§ **Work item**: Nothing but a number belongs in the answer: how many lines of the records below contain the string "scalar".
===== Input data
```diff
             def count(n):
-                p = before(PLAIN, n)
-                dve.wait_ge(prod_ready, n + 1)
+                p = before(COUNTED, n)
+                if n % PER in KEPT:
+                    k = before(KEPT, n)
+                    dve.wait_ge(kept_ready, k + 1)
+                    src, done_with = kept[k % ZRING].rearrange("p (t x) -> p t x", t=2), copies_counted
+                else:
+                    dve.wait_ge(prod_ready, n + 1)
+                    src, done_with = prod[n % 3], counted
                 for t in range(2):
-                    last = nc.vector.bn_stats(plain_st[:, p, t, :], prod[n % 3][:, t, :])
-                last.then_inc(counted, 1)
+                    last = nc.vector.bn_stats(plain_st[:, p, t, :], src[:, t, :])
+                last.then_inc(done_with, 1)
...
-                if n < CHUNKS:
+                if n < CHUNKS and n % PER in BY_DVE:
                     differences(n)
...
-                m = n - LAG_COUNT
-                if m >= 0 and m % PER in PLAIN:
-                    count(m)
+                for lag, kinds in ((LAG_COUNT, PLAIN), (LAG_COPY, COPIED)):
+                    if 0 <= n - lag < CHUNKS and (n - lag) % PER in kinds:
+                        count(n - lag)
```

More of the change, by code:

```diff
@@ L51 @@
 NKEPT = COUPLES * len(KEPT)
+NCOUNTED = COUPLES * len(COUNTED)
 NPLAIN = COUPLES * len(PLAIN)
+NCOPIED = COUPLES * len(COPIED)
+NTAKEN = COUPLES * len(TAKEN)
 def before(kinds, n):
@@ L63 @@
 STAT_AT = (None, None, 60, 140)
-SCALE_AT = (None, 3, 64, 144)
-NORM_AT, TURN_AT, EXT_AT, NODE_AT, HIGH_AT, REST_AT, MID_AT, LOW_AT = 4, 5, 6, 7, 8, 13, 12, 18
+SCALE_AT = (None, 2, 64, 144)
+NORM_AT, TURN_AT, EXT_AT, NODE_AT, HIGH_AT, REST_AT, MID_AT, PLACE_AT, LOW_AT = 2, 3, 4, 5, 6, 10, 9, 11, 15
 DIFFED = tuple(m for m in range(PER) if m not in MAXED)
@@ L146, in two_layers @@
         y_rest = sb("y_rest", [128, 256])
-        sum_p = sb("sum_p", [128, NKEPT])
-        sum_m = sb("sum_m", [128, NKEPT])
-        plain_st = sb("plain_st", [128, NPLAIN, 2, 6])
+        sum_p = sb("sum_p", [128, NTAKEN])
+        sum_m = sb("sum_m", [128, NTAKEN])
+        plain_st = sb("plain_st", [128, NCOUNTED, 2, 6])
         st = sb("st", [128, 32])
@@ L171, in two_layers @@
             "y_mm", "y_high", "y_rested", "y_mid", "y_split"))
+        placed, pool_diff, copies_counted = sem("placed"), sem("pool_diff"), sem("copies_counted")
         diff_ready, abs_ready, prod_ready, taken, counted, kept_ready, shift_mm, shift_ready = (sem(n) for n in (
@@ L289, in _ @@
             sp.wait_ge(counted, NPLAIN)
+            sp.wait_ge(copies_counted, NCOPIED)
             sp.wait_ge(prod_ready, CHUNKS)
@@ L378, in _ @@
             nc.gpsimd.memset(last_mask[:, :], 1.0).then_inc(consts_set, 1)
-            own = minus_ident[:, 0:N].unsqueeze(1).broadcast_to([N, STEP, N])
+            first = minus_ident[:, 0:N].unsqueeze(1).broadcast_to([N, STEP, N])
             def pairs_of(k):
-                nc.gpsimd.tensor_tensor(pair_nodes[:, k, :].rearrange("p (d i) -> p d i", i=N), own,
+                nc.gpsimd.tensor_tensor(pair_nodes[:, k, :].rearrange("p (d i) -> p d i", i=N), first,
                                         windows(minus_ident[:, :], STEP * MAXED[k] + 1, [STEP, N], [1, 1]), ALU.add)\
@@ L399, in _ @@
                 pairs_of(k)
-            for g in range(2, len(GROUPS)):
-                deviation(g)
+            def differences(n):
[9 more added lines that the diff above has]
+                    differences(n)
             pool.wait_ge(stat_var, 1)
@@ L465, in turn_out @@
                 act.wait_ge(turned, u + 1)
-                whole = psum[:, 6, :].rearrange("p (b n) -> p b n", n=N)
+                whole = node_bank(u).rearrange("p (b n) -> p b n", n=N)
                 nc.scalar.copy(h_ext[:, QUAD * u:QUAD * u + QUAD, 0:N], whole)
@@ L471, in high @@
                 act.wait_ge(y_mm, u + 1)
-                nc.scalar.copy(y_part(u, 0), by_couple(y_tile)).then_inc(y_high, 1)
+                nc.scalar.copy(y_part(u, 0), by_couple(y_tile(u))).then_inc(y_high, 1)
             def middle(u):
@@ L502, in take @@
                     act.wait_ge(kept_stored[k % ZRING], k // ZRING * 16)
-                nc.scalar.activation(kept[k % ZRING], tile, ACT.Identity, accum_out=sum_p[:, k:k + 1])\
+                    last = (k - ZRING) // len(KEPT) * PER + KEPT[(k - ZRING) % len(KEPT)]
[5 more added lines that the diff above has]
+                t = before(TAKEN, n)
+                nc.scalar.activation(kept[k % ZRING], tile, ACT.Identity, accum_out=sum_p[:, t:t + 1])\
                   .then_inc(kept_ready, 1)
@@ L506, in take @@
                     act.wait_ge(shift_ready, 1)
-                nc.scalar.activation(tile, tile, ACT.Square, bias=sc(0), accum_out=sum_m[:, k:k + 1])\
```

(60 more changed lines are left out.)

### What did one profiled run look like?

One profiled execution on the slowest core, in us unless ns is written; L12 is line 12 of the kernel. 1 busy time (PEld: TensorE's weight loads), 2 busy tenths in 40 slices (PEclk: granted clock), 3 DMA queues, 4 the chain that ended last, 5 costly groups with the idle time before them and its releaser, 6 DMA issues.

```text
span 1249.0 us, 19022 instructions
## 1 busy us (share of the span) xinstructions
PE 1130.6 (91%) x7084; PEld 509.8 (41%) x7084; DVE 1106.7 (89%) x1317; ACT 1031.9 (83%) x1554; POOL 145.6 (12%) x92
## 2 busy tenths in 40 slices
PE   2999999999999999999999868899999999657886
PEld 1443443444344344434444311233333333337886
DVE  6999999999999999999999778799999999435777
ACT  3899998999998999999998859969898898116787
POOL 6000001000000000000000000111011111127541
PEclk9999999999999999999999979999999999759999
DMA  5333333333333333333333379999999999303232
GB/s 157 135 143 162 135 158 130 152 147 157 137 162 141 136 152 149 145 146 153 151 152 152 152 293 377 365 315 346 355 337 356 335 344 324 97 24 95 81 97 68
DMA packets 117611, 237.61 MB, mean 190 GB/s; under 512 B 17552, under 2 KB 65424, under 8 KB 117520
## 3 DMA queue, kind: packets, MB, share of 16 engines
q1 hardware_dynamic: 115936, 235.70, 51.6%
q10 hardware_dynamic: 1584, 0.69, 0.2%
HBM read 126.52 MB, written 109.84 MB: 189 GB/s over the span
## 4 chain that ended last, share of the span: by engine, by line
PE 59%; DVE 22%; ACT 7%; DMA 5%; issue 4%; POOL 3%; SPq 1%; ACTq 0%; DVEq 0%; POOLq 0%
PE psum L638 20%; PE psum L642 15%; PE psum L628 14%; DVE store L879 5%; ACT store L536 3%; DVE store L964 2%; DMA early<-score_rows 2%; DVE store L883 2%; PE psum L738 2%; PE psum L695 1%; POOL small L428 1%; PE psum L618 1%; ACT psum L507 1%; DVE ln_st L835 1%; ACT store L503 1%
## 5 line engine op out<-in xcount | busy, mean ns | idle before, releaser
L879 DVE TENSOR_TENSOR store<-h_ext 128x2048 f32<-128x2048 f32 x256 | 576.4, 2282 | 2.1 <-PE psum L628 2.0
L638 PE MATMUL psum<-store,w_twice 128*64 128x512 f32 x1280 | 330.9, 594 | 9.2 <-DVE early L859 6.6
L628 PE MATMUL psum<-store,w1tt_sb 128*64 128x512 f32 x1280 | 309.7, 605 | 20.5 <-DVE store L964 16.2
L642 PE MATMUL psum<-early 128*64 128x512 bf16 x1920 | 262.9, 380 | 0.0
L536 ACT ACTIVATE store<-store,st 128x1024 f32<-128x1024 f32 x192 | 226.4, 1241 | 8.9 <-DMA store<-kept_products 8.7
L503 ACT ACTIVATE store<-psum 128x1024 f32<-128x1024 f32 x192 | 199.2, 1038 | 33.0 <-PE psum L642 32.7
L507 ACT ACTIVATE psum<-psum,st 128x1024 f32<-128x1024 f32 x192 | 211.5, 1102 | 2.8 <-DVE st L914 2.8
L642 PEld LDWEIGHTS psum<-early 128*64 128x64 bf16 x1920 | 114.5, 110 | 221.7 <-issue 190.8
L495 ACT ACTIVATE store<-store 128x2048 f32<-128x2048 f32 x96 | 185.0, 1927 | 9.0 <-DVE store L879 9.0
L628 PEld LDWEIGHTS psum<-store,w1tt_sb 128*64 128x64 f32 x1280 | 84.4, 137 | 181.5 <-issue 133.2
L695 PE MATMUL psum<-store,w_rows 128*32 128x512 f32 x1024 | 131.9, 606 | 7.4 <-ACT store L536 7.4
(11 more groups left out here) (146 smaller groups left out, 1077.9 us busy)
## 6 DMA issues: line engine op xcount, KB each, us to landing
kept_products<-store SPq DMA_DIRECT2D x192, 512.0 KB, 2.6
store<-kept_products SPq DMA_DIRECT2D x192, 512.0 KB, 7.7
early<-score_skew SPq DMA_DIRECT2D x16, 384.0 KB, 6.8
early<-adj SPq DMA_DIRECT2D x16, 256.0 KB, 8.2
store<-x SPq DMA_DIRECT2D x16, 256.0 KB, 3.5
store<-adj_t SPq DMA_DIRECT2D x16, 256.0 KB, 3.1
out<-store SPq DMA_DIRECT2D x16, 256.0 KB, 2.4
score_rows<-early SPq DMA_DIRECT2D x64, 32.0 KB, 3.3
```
==========
§ **Answer space**: 6